Anneliese Butler '01, M.S.S. '06, graduated with a specialization in Child and Family Well-being and served as a TA in the GSSWSR computer lab. Her first-year field placement was at the Development Center at Elwyn, where she worked with children and adults dealing with disadvantages related to developmental delays, physical disabilities, mental illness and poverty. Her second-year placement was at the Episcopal Community Services' Star Program serving adolescents who were born HIV-positive and receiving services at Children's Hospital of Philadelphia. The focus was on assisting adolescents to develop a plan for the future that includes defining their aspirations within a context that recognizes their complex medical needs. "Anneliese was the force behind the reinvigoration of the Student Association," said a nominator. "She brought not only energy to this endeavor but vision and the determination and organization to implement a plan. And she never made any of this about her — when it comes to Anneliese, there is no arrogance!"

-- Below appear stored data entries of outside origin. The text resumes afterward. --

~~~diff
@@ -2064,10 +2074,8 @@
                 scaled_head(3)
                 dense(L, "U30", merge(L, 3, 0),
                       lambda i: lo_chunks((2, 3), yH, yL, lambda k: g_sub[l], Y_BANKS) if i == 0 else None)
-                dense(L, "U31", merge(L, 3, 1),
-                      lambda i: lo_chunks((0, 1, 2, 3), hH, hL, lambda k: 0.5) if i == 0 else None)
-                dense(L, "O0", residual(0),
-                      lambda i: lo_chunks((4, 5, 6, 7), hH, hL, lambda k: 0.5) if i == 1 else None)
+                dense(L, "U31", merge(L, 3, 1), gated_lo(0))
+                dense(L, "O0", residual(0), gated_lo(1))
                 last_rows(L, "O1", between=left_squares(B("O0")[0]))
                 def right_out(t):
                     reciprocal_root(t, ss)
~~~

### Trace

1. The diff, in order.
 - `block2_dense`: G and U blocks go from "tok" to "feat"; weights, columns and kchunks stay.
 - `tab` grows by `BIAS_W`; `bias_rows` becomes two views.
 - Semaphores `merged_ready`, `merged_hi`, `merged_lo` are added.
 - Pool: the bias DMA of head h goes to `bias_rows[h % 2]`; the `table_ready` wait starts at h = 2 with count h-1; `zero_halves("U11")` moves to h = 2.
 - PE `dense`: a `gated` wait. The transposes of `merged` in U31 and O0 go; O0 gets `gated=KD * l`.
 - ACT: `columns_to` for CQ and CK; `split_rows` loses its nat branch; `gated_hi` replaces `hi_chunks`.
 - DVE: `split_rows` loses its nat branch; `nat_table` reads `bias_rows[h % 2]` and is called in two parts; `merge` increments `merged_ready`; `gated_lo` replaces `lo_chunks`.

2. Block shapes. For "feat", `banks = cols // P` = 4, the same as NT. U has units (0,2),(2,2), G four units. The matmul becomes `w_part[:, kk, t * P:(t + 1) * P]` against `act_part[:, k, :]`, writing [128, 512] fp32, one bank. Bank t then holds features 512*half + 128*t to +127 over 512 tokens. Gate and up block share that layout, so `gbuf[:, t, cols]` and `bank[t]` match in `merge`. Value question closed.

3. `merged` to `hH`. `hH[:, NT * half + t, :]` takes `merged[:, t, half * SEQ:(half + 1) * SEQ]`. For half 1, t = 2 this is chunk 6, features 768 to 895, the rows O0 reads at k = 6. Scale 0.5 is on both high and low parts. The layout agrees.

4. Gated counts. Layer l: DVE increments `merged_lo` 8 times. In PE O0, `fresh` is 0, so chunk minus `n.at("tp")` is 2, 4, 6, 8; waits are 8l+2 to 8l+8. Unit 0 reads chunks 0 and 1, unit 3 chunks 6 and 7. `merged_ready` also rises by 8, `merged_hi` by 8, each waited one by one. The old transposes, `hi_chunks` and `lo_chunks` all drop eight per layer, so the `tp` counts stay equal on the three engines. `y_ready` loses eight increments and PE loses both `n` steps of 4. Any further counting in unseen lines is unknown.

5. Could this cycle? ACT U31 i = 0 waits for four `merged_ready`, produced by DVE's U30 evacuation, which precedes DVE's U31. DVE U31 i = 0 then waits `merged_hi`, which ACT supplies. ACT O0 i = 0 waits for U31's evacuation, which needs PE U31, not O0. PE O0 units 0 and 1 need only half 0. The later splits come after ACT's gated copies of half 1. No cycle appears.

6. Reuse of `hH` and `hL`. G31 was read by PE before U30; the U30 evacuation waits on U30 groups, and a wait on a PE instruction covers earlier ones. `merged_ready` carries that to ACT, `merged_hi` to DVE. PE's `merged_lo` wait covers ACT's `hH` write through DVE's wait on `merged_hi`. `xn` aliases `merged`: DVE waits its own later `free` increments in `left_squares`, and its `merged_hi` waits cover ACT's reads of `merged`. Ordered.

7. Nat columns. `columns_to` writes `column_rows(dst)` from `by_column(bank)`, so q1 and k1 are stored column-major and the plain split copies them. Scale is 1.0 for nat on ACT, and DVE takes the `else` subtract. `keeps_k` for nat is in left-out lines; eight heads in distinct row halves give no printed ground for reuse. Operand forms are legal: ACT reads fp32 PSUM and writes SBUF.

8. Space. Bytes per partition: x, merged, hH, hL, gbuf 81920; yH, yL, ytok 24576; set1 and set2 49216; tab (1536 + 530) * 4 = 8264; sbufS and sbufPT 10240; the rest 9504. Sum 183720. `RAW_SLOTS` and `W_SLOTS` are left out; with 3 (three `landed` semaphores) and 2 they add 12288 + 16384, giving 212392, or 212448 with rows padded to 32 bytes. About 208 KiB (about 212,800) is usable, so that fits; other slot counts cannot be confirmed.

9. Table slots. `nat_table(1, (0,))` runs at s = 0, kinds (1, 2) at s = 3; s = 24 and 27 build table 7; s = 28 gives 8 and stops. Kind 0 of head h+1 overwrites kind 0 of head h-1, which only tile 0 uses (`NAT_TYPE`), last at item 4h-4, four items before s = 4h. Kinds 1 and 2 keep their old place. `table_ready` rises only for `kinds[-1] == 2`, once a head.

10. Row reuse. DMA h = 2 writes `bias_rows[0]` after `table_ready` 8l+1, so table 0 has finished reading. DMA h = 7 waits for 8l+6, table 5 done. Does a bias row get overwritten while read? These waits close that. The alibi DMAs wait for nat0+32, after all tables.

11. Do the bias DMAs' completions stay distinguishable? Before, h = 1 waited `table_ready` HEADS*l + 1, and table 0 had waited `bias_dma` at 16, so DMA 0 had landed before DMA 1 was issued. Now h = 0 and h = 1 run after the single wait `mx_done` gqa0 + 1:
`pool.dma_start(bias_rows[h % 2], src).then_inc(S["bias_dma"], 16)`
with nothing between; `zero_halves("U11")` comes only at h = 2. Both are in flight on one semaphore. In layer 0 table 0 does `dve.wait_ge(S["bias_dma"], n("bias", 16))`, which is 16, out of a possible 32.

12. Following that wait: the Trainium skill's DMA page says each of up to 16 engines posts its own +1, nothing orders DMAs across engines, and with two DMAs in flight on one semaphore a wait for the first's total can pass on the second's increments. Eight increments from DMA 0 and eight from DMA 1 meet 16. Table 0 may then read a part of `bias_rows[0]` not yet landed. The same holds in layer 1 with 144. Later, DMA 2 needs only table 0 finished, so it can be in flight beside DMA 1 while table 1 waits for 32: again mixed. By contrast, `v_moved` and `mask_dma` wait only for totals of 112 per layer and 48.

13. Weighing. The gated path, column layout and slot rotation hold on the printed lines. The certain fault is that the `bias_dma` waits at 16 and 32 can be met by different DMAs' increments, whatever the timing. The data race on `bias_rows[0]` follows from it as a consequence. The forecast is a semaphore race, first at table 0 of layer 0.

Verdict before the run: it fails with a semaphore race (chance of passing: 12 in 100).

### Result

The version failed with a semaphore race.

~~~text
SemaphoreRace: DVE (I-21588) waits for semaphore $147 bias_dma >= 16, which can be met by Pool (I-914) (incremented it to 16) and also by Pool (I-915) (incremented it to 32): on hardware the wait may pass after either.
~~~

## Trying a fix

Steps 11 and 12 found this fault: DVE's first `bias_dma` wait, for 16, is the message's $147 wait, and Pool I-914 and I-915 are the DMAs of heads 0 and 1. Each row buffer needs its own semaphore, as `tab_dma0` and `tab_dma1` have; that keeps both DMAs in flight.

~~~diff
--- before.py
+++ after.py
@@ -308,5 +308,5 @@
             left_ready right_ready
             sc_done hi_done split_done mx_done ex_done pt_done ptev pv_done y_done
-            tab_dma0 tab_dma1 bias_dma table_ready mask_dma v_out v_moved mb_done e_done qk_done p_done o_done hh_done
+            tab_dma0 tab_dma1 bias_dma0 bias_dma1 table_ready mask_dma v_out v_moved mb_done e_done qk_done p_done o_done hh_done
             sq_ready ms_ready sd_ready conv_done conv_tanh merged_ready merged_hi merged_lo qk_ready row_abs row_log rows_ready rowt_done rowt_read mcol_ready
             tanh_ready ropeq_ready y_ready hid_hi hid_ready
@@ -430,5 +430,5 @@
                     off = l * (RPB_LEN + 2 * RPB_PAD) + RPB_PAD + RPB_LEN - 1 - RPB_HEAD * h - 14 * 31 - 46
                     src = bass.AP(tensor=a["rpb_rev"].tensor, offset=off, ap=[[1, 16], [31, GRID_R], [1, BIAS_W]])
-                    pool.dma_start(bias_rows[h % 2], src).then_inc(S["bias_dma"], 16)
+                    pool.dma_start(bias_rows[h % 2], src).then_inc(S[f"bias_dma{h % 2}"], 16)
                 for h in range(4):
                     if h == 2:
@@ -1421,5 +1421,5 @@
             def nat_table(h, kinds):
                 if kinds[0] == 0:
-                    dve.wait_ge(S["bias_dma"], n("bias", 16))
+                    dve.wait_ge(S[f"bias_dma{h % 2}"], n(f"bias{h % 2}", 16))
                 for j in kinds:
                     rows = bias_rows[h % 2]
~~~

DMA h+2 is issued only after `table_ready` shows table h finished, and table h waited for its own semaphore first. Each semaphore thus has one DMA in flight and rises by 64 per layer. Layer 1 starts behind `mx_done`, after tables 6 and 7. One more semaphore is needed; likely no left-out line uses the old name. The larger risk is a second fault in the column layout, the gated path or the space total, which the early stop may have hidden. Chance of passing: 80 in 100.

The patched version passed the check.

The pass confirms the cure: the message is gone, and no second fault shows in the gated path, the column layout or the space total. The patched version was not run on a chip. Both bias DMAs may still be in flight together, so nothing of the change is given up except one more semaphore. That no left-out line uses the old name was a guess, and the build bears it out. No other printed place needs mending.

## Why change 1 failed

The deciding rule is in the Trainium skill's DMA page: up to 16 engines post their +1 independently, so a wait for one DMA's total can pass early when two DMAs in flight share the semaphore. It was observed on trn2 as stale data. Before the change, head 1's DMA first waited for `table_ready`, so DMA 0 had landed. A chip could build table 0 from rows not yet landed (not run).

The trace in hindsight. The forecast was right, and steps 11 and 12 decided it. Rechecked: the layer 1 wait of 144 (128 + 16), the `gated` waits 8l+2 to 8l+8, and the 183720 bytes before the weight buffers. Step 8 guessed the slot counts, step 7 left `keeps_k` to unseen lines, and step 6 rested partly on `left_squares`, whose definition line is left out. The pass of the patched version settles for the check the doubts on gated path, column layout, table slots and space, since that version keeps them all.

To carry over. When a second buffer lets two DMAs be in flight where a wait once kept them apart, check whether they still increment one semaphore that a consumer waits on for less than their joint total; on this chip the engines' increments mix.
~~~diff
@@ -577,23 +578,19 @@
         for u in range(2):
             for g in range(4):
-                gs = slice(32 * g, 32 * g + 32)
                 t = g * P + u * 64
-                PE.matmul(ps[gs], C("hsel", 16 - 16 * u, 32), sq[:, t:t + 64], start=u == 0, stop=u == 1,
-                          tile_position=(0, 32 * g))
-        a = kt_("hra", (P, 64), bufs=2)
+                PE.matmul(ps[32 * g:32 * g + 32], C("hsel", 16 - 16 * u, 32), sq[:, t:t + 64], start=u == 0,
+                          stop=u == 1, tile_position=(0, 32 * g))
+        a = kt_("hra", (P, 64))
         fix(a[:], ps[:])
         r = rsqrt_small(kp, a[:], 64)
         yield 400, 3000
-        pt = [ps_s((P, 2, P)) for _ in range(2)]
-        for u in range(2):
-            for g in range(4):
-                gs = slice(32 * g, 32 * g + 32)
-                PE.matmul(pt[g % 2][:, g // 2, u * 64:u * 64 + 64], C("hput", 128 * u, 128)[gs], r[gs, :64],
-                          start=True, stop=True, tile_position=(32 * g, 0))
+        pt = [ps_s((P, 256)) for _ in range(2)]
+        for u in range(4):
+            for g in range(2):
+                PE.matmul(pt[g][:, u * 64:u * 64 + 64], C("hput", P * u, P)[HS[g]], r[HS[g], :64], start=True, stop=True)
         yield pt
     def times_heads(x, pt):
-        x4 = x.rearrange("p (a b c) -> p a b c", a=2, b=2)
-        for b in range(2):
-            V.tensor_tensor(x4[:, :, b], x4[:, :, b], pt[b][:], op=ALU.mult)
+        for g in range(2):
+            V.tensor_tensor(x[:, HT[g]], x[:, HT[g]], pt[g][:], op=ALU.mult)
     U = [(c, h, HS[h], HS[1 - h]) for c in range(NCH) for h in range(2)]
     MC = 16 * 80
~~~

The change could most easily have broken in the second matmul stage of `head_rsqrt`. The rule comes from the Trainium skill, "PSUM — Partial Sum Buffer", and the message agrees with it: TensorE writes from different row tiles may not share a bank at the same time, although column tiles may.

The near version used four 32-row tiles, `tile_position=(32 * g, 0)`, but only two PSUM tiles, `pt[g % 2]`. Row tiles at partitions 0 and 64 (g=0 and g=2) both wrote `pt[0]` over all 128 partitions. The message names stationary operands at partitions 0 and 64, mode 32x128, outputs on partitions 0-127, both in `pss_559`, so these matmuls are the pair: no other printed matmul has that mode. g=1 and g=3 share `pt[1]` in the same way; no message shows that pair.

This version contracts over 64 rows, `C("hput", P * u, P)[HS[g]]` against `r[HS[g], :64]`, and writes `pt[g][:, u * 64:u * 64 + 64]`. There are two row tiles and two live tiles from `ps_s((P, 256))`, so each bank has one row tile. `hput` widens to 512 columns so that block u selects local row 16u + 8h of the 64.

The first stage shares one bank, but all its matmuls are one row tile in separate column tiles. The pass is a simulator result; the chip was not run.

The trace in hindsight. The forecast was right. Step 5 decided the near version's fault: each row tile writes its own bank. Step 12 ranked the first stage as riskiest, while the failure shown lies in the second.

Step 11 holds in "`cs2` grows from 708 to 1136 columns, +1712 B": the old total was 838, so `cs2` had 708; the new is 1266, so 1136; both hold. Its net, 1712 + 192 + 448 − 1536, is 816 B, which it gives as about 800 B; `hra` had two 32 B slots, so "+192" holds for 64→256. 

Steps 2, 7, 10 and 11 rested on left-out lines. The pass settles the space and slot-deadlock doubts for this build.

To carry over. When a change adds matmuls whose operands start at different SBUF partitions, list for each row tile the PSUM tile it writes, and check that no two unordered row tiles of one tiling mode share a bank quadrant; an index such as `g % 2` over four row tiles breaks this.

Howard Walters, M.S.S. '06, M.L.S.P. '06, was named a Ruth W. Mayden scholar in recognition of his expressed interest and commitment to serving urban disadvantaged populations. He completed his first year field placement at the Community Service Office at Bryn Mawr College, where he served as the coordinator of the tutoring programs. His second year field placement was at People's Emergency Center, the oldest social-service agency in Pennsylvania serving homeless women and children. His focus was on housing and welfare issues. As a student in the Policy Practice and Advocacy concentration, Walters participated in an annual field trip to meet with policymakers and representatives of public-interest organizations. "In his quiet, humble manner," a nominator observed, "Howard has provided leadership to the policy trip both last year and this year. He attended to all sorts of mundane details without losing site of our mission. In his unassuming way, he is a strong advocate who brings integrity to all his actions."
During Commencement, President Nancy J. Vickers announced the 2006 faculty winner, Associate Professor of Psychology Kimberly Wright Cassidy. A developmental psychologist with a focus on cognition, Cassidy has won grant funding from the Mellon Foundation, the Guggenheim Foundation and the National Institutes of Health for what a nominator describes as "a very active and productive research program that includes multiple publications in the top journals in developmental psychology." Another nominator cites her as "a superior example of a professor who engages in rigorous academic activities, fosters academic growth in her students, and who is devoted to service in the various communities in which she is a member." In addition to service on numerous College committees, Cassidy has volunteered time to wellness programs, Customs Week activities, campus multiculturalism education, and Bryn Mawr athletics, among other programs; she has also engaged in extensive outreach activities serving the community beyond Bryn Mawr. She has taught at Bryn Mawr since 1993.
The McPherson Fund For Excellence was established in 1997 to honor President Emeritus Mary Patterson McPherson's contribution to the Bryn Mawr community, and to inspire outstanding faculty and staff members, graduate students and undergraduates with the McPherson Awards.